資料1 議論を進めるための事務局たたき台(案)(PDF)

(1)基本的な考え方
○ 一般用医薬品の安全性確保のためには、

  1. 販売に当たって専門家が使用者の状態を的確に把握すること
  2. 販売に当たって購入者側と専門家との円滑な意思疎通(コミュニケーション)を確保すること
  3. 保管や搬送に当たり、適正に品質管理等を行う

ことが重要ではないか。

 検討会ではこの他に下記のような資料が提出され、説明ののち質疑応答が行われています。

資料2 一般用医薬品に係る責任について(第7回資料5修正版)(PDF)

  前回資料に、インターネットショッピングモール運営者の責任についても明確化すべきではないかとした論点が追加。

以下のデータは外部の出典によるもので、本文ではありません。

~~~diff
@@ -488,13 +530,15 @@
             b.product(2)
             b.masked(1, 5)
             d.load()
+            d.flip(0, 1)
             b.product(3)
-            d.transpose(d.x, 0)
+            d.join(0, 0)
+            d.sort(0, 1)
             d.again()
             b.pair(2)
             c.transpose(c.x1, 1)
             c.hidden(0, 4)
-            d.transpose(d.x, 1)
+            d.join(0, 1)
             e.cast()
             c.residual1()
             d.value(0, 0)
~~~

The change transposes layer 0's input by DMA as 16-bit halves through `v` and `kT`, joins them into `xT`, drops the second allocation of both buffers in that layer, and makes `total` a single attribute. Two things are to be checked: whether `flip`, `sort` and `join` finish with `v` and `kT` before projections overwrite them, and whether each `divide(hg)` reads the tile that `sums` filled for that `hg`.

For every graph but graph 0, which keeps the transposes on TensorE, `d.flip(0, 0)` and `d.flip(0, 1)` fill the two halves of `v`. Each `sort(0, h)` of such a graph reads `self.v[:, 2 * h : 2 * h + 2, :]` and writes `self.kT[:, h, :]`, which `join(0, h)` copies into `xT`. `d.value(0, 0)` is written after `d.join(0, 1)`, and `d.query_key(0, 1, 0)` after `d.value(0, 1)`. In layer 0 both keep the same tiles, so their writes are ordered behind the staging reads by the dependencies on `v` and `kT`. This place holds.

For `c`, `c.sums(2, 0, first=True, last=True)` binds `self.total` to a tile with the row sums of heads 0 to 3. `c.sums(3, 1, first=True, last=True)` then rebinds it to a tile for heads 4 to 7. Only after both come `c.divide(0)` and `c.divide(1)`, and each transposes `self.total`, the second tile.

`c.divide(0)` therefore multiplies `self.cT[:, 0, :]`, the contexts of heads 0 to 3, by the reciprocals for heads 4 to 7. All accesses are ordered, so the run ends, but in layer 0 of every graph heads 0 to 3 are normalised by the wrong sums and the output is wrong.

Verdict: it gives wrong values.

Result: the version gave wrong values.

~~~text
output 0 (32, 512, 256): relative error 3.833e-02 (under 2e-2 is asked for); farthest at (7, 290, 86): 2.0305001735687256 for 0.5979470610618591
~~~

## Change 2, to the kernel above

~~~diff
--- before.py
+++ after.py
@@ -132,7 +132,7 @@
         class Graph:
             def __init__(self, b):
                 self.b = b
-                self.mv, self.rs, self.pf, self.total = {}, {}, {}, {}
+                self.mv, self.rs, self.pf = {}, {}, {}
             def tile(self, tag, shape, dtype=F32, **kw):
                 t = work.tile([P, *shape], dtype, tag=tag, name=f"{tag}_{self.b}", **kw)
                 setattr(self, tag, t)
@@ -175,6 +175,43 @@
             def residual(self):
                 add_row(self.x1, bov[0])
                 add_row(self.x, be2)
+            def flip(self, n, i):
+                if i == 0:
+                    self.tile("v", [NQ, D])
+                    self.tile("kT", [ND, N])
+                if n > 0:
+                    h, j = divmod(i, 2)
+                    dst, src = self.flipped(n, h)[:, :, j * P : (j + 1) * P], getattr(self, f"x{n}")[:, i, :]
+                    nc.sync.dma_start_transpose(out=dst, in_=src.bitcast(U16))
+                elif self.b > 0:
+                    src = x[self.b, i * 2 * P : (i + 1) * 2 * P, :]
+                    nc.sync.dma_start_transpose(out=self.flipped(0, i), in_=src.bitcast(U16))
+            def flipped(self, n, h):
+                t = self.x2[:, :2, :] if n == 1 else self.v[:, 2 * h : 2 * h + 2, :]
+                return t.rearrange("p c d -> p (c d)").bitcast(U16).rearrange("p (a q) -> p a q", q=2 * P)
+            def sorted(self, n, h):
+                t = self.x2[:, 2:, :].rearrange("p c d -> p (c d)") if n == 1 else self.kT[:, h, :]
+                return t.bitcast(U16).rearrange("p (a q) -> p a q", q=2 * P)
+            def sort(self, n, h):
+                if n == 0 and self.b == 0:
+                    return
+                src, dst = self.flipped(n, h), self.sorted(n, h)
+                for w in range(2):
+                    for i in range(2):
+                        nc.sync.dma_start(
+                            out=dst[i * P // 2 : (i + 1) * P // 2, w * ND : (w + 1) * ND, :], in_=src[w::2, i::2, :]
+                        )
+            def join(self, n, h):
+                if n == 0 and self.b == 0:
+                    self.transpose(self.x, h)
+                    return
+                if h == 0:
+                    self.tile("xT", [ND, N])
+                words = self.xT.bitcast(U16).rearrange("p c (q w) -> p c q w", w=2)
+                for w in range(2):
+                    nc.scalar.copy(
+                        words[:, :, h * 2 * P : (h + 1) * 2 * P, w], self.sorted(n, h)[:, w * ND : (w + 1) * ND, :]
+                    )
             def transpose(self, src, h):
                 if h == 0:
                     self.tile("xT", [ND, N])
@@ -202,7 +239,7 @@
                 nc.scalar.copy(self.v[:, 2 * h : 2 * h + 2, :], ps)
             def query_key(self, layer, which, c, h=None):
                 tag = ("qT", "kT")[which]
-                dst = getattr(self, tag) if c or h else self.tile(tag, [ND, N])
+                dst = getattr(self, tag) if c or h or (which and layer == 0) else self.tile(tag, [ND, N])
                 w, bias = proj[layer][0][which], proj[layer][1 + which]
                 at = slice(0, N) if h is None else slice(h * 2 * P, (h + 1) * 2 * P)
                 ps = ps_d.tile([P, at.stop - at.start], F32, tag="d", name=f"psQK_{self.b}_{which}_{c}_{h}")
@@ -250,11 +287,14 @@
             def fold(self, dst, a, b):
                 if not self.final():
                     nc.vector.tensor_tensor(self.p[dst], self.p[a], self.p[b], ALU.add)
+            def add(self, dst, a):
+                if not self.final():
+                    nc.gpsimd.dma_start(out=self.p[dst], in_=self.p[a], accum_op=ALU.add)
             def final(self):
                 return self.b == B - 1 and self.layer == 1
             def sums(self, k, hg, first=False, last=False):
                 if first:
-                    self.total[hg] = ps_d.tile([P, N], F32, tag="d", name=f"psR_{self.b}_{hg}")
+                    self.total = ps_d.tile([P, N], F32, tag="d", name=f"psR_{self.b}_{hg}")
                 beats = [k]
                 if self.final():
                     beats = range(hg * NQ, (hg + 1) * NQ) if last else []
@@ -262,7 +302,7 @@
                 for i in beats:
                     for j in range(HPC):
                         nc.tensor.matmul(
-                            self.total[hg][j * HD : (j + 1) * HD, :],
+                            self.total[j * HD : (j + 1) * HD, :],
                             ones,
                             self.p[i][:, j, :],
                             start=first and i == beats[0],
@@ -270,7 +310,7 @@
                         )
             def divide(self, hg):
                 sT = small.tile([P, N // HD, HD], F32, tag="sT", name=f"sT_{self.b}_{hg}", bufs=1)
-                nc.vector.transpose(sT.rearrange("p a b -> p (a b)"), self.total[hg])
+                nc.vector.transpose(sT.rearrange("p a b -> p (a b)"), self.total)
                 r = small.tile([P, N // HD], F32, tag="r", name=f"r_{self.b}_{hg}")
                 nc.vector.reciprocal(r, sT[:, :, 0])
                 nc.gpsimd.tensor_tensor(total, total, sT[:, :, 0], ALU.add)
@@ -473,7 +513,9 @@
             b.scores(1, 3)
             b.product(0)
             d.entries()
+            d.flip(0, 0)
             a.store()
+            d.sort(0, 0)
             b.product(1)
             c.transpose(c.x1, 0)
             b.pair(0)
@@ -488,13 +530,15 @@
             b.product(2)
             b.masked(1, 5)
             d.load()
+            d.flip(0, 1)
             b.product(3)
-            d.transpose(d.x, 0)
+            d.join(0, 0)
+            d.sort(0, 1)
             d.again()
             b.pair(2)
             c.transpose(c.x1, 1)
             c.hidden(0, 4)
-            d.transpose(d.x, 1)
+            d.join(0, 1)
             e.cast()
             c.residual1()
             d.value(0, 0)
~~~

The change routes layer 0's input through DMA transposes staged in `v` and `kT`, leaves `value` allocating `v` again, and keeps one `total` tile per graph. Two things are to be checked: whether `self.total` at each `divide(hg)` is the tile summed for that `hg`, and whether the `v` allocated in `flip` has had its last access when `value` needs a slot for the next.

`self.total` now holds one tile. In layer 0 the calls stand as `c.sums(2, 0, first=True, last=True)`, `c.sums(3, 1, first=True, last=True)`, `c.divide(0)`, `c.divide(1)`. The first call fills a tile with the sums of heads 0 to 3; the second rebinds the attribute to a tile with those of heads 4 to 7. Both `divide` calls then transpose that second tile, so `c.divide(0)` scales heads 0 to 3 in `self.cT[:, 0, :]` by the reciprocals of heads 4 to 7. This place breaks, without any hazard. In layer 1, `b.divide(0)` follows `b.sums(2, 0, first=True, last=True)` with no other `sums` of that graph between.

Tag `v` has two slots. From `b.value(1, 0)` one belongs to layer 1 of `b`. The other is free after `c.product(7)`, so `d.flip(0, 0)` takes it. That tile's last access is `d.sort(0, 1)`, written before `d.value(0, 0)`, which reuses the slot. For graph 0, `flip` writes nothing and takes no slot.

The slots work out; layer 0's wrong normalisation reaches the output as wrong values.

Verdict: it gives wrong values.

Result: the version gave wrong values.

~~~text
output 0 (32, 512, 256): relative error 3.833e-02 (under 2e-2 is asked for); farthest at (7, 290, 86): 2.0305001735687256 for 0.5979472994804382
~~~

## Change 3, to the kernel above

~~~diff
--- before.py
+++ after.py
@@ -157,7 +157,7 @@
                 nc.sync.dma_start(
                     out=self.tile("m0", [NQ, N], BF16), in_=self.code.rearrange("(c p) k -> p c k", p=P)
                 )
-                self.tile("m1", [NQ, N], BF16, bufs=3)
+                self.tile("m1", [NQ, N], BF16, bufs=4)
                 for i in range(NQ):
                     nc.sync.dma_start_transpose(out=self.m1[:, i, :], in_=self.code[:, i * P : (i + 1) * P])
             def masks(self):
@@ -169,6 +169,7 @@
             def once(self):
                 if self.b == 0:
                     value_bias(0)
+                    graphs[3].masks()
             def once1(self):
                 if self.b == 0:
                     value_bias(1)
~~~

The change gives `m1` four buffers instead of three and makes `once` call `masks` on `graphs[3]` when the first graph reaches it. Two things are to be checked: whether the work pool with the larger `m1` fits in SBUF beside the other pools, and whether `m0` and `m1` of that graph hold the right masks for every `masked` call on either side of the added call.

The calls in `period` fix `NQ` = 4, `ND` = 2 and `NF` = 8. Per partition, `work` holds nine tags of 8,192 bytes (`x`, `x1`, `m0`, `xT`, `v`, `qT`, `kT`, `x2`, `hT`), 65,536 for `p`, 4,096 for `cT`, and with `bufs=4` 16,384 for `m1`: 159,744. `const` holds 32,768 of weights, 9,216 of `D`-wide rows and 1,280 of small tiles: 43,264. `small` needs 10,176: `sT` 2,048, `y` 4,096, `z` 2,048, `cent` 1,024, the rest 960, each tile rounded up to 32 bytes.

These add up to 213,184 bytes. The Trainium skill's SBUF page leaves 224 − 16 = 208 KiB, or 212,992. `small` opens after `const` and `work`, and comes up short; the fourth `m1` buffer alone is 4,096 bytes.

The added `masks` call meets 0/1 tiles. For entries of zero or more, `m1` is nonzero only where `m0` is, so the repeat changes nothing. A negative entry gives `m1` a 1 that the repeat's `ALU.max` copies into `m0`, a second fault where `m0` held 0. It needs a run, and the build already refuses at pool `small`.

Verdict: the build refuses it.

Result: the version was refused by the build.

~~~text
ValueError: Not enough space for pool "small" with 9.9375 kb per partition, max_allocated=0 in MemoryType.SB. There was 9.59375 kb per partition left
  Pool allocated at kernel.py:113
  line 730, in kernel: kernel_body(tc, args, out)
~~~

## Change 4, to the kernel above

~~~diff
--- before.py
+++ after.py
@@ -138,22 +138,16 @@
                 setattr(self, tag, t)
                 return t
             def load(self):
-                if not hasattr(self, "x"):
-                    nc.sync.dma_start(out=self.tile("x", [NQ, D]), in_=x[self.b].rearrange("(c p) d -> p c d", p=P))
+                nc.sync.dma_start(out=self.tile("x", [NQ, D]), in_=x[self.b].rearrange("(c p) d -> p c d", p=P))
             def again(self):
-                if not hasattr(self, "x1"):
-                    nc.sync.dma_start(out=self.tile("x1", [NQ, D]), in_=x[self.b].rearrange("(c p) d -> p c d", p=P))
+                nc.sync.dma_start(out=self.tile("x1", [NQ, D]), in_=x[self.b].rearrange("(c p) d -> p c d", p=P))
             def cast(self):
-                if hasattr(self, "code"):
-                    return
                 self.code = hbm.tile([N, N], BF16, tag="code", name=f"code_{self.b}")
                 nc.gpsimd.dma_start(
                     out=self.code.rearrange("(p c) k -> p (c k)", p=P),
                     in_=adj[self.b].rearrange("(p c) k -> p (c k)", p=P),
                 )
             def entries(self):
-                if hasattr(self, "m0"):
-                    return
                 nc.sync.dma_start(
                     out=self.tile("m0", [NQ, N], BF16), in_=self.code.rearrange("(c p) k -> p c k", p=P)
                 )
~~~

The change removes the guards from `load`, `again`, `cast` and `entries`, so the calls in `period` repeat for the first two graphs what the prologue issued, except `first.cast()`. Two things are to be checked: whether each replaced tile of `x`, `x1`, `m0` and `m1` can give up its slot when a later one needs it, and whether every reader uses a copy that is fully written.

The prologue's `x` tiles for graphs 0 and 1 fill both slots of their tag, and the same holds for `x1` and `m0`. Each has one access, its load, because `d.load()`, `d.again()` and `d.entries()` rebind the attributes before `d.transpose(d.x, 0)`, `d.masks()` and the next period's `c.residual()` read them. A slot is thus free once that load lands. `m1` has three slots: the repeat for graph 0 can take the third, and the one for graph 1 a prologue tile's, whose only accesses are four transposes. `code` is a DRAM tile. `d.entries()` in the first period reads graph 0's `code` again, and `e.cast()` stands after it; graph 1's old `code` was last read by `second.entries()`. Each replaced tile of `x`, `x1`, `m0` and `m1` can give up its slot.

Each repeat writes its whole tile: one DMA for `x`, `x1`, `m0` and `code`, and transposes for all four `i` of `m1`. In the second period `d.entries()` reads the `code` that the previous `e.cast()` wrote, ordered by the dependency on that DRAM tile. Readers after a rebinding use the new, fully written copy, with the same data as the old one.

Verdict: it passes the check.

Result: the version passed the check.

資料3 一般用医薬品の適正なインターネット販売等の確保について(第7回資料4修正版)(PDF)

 前回資料に、インターネット監視の強化や個人輸入対策などの「不正な医薬品の販売に対する監視のための方策について」が追加、また「インターネットオークション」として「出店」する形態の取り締まりについても言及。

 資料4 一般用医薬品販売における安全性確保のための方策について(國重構成員提出資料)(第7回資料7)(PDF)

  一般用医薬品のインターネット販売等の新たなルールに関する論点に対して、ネット・店頭・電話・配置ごとにどのような安全性確保対策が可能かを列挙。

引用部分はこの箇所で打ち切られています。